Sara wasn’t impulsive. She’d had neither the luxury nor the inclination to be. In life, and particularly in her job, she was cautious and deliberate, to the point where the manager of the walk-in clinic often asked her speed up diagnosing and treating patients.
And yet here she was, seriously considering his proposition.
It wasn’t just the money, although the lump sum he’d offered, along with an amount he’d called a monthly stipend but had sounded like a yearly salary to her, would definitely be a godsend. More than that, though, the gorgeous man sitting across from her seemed to embody adventure, and offer her a chance to see her ancestral home. He was also dangling a chance to play a fairy-tale role in front of her like the ultimate carrot.
Her. Plain, unremarkable, sensible and reliable Sara Greer, contemplating running off into the sunset with a real life prince to become a princess in her own right?
She must be losing her mind.
As though to distract her, her brain went off at a tangent and she heard herself say, “You sound Australian, but Kalyana is in the Indian Ocean. Have your family kept their accents after all this time?”

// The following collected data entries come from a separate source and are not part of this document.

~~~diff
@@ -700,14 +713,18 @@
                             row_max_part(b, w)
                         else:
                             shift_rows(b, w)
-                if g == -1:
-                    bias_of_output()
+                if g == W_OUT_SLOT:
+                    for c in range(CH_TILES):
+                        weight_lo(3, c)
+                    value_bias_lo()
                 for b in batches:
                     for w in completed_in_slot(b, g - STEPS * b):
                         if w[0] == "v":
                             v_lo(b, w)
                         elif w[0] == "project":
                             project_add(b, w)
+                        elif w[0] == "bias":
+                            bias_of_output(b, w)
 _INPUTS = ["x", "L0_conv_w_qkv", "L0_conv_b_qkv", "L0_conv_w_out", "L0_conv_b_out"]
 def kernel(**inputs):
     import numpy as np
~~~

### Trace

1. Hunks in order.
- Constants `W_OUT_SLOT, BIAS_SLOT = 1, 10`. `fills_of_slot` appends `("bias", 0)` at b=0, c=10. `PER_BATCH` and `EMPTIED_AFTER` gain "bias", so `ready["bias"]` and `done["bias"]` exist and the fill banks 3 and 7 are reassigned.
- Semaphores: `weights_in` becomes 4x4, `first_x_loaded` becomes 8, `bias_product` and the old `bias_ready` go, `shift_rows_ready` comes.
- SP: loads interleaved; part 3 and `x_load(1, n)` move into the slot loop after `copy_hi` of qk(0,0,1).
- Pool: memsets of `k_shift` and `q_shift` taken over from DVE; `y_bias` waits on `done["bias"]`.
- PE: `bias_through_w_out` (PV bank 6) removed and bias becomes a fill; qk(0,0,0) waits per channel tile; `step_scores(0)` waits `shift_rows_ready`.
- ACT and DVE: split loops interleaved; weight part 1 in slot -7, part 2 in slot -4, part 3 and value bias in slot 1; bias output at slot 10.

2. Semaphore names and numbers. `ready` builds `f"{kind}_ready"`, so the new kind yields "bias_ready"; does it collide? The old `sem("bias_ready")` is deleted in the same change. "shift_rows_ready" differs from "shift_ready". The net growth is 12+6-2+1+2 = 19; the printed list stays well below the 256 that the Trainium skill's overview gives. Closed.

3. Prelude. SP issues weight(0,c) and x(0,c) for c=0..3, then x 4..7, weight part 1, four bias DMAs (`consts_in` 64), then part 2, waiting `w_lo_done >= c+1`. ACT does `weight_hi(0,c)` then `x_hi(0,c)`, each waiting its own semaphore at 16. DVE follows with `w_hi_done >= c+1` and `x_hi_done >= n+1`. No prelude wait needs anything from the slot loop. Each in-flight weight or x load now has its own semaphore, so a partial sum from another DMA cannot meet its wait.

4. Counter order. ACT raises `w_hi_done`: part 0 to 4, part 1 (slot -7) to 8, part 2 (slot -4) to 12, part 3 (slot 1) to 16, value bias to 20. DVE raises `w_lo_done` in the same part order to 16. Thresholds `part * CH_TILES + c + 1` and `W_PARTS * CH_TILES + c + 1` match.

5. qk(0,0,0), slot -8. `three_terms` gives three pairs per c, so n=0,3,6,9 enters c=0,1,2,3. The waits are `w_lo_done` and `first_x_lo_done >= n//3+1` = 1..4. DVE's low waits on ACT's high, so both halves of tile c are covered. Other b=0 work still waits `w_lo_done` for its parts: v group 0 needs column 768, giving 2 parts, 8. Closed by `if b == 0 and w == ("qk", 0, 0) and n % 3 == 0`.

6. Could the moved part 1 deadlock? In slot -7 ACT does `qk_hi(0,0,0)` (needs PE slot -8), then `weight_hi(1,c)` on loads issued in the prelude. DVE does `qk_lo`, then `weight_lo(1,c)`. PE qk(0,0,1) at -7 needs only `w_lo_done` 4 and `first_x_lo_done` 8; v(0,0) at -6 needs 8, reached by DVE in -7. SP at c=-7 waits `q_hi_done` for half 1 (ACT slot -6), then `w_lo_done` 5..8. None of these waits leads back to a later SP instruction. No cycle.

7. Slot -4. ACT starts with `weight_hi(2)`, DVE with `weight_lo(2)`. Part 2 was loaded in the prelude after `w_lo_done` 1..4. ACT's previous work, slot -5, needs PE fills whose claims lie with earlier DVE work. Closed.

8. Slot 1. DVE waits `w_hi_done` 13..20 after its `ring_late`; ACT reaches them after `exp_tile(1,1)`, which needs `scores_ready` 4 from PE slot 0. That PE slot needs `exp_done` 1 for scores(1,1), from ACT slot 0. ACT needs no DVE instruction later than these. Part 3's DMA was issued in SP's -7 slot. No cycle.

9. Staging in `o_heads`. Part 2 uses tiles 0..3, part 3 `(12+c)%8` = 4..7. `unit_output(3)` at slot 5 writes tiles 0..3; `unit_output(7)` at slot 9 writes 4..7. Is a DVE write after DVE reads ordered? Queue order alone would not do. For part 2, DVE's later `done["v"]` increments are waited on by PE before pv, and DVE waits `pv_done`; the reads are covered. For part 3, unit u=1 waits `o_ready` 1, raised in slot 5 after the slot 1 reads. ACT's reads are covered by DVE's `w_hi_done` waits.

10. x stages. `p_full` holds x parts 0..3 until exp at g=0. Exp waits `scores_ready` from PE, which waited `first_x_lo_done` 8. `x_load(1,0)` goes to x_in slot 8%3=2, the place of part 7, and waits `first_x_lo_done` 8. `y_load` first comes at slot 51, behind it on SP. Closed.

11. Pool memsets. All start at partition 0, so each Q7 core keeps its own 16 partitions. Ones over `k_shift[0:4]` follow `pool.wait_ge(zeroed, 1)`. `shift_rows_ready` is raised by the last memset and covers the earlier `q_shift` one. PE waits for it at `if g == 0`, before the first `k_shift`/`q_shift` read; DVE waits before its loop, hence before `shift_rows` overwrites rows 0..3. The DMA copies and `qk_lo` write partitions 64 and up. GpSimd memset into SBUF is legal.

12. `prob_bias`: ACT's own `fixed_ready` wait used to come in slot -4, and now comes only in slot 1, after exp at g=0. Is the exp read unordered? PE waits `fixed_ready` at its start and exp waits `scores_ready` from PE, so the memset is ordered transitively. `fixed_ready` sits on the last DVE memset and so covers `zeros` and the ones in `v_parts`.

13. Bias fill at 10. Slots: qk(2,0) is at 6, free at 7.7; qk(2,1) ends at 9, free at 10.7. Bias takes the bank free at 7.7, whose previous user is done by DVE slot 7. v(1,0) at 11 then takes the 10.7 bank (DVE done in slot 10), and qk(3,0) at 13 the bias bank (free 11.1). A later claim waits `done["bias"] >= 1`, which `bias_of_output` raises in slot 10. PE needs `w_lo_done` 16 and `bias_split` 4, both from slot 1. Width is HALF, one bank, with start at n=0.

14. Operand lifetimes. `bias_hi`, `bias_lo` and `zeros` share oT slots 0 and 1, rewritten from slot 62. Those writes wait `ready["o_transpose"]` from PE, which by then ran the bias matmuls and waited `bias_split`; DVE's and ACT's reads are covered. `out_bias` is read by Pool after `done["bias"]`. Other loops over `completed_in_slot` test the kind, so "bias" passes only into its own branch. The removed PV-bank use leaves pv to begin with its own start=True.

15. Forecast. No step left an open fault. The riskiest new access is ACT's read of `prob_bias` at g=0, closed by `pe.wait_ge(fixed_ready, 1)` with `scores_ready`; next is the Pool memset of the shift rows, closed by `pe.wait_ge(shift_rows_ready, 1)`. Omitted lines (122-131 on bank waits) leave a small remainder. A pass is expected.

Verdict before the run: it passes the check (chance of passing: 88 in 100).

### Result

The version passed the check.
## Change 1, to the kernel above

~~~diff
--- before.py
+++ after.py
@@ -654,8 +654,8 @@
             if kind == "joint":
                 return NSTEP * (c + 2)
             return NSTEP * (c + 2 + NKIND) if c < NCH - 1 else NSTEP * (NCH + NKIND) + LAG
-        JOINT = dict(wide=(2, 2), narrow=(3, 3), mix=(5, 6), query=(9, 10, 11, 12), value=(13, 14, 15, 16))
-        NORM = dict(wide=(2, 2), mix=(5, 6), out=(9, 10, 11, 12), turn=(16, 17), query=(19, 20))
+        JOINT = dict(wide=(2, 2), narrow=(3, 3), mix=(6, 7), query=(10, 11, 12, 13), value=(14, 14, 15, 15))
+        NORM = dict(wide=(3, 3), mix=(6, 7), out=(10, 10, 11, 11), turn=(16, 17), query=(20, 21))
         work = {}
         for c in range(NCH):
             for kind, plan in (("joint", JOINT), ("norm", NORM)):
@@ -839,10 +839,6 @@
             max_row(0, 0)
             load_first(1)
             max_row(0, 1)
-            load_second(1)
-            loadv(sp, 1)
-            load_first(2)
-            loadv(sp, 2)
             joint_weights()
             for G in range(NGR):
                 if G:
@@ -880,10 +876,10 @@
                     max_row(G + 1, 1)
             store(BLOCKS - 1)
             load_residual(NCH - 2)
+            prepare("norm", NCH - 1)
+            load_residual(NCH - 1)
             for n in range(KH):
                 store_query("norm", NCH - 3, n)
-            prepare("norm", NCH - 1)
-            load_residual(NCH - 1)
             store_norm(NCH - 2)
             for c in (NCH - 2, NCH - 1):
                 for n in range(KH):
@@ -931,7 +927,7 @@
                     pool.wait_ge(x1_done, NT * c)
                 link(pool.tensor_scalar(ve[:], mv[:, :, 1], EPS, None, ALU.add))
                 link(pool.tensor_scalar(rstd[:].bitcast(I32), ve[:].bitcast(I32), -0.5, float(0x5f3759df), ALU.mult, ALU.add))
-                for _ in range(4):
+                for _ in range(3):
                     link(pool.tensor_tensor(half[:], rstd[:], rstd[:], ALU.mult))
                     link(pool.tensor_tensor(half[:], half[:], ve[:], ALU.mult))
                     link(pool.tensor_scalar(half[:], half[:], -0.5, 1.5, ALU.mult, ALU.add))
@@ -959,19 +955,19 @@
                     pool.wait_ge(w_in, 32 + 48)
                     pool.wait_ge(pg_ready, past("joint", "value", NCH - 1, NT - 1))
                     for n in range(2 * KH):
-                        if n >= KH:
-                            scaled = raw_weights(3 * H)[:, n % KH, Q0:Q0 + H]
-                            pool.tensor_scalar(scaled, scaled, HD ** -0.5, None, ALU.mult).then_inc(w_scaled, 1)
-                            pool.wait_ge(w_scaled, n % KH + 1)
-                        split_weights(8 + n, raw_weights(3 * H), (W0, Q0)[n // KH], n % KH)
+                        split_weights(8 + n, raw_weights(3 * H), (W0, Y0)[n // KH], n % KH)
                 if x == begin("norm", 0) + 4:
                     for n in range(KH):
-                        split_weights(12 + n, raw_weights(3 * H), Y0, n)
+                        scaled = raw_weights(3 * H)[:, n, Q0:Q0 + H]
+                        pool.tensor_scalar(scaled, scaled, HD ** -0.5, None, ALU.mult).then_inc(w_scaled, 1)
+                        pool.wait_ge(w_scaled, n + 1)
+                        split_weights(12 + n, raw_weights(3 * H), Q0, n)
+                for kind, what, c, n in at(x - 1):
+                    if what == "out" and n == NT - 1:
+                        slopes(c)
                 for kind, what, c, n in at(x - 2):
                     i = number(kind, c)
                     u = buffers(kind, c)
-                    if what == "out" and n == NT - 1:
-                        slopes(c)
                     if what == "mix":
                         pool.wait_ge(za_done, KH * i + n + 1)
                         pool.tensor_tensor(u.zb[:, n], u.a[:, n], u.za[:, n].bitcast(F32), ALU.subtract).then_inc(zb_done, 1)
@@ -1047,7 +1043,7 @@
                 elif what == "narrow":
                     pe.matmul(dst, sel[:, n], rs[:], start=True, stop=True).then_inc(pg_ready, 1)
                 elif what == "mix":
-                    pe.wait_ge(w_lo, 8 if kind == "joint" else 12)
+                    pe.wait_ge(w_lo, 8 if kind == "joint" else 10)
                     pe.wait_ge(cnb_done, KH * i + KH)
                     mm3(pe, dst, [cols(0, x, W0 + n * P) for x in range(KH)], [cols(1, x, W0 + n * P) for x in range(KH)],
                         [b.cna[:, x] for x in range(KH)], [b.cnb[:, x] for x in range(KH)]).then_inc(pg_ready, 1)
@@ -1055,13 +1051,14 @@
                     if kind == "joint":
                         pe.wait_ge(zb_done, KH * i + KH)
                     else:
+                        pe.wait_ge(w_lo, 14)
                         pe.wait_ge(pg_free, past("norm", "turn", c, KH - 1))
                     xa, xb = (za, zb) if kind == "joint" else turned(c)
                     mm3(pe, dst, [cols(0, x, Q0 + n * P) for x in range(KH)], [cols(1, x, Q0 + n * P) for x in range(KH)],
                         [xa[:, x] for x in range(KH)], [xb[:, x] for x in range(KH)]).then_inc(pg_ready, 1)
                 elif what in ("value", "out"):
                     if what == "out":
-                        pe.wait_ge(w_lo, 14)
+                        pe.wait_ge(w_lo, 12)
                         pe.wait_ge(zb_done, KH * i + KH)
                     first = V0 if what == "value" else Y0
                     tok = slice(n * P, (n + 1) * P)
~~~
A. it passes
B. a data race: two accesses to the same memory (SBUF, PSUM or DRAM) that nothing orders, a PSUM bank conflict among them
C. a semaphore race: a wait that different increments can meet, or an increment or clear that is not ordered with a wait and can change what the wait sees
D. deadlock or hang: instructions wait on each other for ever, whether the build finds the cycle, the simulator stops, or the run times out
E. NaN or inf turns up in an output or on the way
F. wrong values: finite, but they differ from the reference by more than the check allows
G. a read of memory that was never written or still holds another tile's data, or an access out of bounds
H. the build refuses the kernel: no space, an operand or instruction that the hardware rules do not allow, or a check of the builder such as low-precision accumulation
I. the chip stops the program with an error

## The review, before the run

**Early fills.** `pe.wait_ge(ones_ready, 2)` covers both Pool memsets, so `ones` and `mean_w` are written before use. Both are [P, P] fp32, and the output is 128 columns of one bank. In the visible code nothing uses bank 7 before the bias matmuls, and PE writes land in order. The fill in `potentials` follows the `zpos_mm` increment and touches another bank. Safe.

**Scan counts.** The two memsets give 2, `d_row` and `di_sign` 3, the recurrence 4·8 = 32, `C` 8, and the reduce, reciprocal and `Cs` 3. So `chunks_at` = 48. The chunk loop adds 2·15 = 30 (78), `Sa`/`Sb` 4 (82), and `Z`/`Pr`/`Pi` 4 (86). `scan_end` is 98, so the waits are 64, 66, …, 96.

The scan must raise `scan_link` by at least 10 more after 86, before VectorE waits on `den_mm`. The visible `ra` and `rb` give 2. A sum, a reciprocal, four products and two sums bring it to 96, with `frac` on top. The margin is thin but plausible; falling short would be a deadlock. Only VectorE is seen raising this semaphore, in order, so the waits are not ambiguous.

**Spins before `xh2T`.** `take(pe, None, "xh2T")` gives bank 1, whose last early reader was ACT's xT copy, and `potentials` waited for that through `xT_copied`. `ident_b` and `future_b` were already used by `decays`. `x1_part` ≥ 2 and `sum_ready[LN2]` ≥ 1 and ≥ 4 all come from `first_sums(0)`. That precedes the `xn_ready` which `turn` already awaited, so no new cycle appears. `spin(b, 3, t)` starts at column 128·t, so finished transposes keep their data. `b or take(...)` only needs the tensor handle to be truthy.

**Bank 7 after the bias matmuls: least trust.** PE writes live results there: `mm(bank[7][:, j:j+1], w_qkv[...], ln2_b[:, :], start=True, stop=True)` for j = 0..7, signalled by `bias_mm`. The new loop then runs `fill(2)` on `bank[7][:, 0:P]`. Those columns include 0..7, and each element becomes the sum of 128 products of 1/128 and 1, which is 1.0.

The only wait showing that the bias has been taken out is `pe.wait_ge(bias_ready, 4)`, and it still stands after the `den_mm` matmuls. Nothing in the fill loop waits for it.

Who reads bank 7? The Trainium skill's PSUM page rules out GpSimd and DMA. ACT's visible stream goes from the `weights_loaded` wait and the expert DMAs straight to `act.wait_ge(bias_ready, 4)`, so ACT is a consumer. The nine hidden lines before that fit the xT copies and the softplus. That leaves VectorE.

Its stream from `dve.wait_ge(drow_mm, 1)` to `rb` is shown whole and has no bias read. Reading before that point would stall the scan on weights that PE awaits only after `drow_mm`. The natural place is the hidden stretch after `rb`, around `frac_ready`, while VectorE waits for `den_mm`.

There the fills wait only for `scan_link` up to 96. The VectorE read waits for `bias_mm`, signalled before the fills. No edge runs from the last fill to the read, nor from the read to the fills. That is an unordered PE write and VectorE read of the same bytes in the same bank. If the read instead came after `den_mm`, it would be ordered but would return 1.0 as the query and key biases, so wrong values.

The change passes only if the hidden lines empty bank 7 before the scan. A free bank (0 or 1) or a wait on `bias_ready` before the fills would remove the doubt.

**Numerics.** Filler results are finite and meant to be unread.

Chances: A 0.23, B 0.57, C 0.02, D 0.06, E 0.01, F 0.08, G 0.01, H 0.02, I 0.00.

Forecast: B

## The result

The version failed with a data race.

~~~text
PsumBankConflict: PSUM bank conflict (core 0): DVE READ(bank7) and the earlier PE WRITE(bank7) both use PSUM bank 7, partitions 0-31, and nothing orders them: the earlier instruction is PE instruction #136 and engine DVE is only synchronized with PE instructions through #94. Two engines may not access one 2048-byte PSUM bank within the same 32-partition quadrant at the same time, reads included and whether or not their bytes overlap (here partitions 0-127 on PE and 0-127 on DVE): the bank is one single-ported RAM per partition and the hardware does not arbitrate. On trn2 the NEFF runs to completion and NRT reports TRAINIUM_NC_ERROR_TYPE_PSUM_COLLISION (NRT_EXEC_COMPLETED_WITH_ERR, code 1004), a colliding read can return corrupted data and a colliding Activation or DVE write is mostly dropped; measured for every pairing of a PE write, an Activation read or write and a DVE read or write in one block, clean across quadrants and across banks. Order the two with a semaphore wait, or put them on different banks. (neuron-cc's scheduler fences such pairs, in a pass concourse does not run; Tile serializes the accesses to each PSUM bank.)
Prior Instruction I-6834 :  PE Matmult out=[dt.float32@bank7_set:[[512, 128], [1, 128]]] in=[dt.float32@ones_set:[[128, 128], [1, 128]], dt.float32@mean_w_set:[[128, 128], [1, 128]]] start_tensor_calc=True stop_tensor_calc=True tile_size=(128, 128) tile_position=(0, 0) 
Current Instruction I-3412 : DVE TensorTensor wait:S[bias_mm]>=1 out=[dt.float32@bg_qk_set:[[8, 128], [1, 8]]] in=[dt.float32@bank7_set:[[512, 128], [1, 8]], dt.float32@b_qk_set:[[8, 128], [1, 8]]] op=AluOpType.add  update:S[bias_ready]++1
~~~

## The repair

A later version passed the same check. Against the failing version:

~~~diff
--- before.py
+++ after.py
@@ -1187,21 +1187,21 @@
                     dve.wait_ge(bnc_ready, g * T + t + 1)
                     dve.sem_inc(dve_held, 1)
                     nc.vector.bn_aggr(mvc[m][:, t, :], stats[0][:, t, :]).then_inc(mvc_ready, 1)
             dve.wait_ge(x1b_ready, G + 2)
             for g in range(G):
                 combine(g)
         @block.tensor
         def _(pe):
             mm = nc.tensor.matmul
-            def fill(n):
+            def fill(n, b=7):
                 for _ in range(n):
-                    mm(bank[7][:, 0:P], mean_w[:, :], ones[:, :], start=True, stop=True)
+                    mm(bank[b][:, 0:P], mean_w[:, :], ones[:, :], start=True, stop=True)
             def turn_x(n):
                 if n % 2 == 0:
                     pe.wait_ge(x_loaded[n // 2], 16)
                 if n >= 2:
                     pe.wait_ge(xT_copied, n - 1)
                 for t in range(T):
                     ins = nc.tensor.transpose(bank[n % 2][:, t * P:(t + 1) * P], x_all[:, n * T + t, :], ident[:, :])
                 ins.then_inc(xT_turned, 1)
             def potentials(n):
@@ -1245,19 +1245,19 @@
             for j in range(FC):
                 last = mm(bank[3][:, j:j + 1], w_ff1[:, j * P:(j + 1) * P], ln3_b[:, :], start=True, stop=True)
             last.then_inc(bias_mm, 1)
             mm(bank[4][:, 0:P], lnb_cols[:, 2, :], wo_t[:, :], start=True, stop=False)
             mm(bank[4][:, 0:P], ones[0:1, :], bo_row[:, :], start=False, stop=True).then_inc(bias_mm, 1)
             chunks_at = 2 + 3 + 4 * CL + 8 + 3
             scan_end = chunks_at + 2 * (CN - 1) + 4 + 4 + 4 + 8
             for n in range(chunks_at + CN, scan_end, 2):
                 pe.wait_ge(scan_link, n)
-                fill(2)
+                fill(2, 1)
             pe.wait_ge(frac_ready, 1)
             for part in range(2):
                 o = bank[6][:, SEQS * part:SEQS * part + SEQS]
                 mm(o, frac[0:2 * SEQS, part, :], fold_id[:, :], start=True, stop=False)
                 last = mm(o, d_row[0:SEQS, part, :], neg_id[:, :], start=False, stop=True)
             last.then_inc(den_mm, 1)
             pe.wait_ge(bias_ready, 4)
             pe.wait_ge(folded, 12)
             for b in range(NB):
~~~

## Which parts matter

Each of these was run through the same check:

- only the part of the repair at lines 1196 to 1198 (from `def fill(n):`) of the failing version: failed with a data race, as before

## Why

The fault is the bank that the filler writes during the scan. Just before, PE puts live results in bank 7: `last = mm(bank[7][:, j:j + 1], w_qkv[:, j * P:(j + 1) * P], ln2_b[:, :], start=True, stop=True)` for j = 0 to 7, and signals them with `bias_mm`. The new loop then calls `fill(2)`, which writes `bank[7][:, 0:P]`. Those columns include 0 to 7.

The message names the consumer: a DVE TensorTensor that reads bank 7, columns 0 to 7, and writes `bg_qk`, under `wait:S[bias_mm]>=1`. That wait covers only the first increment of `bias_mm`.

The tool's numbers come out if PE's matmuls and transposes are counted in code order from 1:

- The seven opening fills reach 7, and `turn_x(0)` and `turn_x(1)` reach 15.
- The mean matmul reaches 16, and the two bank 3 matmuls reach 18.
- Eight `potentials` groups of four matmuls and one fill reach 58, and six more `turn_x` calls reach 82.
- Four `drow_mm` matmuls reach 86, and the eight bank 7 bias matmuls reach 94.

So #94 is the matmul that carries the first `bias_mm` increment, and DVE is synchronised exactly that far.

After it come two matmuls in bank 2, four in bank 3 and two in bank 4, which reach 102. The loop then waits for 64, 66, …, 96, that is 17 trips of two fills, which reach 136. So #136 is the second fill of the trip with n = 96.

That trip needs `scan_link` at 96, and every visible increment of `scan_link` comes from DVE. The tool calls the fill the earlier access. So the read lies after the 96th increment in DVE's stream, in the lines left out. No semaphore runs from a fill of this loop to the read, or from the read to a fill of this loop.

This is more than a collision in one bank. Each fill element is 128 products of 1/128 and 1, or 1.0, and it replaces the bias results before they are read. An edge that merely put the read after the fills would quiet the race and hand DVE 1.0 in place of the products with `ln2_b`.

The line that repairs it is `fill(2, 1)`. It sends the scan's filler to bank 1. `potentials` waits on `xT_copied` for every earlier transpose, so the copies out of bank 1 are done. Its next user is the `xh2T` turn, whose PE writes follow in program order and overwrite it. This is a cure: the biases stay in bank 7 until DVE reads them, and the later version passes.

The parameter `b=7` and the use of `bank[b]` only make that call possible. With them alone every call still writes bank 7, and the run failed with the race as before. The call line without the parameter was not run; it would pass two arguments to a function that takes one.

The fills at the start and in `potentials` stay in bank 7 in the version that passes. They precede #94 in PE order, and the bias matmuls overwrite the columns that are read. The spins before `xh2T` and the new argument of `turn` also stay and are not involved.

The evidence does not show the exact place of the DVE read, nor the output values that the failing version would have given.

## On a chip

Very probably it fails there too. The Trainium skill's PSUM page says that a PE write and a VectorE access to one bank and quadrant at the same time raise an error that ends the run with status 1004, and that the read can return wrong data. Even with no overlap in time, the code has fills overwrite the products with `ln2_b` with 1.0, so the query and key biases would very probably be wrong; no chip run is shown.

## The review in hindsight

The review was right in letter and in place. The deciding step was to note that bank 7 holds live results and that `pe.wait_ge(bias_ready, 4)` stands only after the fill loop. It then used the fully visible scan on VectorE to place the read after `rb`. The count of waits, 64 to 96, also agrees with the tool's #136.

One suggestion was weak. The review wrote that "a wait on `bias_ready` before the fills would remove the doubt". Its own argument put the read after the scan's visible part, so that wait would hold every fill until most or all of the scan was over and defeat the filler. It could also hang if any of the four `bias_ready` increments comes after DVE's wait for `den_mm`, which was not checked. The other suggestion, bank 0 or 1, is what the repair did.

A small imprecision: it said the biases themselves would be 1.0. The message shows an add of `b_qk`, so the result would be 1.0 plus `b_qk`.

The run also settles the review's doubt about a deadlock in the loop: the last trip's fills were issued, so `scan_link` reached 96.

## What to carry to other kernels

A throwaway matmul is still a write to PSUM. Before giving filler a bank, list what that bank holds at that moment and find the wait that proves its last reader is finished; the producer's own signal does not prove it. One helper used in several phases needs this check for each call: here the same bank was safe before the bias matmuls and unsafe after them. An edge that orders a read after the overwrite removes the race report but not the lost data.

Farhan shook his head. “I don’t sound like the rest of my family because I went to medical school and practiced in Australia up until a year or so ago.”
In the midst of all the nonsense, she’d forgotten he was a doctor too. Somehow knowing that made her relax fractionally.
“What is your specialty?”
“I’m a general surgeon. My brother, Maazin, is one as well, although, having trained with the Royal Guard, his experiences have been far more interesting than mine.”
“Do you have a practice in Kalyana now?”
His expression was rueful as he replied, “I keep my hand in, but it feels as though I do more administrative work than actually practicing medicine. I’ve been trying to upgrade the medical systems, which has turned out to be more difficult than I’d imagined.”
“I’d need to work, if I agree to come with you.”